Your responsibilities, now & in the future

We hope this article brings some comfort in answering those difficult divorce and mortgage questions. This article guides you through your options when considering your mortgage, during and after your divorce.

There are many financial agreements and discussions that need to take place during the divorce process; a priority of which should be your mortgage on your property.

With divorce rates in the UK increasing year by year, researched by the Office for National Statistics (ONS), more and more divorcing couples are looking for advice and direction when it comes to their mortgage on their marital property.

Coupled with this is the effect of the pandemic on the UK’s separation statistics. A leading British Law firm, Stewarts, noted that they had an 122% increase in divorce enquiries between September and December of 2020, compared to the same period of the previous year.

The average length of a marriage at divorce stands at 12 years (ONS) and with this in mind, many couples will still be paying a mortgage on their property at the time of their divorce.

So, what does this mean for you, your lender and your mortgage payments, now and in the future?

What should I do first?

Before we start the process of discussing the options regarding mortgage and divorce, the first thing you should be aware of is the upkeep of your current mortgage payments in order to protect your credit score.

If you have a joint mortgage on the marital home, your responsibility to pay this mortgage is equal with your ex-spouse. If you move out of the property and your ex-spouse continues to live there, you are still liable for your portion of the mortgage payment.

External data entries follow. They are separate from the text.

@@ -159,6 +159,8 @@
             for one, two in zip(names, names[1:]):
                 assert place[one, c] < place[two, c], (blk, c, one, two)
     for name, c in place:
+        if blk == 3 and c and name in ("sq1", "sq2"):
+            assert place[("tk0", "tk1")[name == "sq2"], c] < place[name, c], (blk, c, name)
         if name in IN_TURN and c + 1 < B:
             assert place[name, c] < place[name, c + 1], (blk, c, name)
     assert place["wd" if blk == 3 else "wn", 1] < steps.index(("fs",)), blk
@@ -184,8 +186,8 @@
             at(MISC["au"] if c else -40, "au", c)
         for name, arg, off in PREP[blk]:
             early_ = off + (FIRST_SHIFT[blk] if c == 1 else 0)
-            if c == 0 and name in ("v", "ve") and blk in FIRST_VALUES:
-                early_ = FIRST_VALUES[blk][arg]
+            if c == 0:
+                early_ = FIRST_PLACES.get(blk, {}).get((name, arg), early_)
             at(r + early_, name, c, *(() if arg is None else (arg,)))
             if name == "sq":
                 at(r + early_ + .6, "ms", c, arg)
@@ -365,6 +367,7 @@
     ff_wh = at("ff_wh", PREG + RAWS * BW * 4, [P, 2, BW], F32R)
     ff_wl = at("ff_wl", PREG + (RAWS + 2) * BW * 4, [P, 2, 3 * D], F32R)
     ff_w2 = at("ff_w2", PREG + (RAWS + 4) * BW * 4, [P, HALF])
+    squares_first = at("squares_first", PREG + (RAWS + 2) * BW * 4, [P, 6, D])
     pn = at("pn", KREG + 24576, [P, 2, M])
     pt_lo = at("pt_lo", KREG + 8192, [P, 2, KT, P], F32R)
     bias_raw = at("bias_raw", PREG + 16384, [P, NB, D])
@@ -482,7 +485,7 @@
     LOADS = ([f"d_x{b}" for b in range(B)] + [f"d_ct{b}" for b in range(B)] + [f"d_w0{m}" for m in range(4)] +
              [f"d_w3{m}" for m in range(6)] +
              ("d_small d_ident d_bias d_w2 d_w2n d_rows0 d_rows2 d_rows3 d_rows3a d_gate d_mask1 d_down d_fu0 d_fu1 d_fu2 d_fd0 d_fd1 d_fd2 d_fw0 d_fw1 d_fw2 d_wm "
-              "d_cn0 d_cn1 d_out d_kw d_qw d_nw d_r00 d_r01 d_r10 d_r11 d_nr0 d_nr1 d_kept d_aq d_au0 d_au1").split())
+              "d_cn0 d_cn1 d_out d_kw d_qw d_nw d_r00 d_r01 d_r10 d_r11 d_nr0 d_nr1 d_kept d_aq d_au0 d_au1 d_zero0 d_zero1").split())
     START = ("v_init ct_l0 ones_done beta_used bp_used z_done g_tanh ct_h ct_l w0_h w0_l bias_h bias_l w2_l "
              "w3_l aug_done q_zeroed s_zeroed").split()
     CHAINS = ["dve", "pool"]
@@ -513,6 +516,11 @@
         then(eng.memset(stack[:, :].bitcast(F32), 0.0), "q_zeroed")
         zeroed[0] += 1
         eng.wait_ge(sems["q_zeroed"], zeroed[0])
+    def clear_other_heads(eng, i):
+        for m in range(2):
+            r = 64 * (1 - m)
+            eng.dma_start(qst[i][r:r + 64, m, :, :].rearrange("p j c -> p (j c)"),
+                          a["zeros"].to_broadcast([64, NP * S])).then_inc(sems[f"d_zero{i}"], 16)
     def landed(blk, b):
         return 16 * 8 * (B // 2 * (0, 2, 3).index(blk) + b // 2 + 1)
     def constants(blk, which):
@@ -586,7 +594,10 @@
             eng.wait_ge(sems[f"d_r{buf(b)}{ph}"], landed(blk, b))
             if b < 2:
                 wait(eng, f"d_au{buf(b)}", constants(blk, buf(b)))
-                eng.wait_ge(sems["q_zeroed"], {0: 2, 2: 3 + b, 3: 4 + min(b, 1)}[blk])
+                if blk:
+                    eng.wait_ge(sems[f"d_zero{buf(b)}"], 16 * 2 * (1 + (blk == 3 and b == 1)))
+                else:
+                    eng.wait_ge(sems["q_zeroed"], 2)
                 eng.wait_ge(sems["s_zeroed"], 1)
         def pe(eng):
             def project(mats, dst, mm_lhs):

If you were to abstain from making your share of the payment, the lender may pursue you, which will negatively affect your credit history and could affect your ability to obtain a mortgage after divorce. It is important to make these payments in order to protect your future wealth.

Should I let my lender know?

Absolutely, contact your Mortgage Lender as soon as you can.

With traditional bank lenders, as part of their agreement with you, they must be sympathetic to your situation. This means that many bank lenders will be open to a conversation on how they can help lessen the financial stress and may offer a ‘mortgage holiday’ or temporarily transfer the mortgage onto an ‘interest only’ basis.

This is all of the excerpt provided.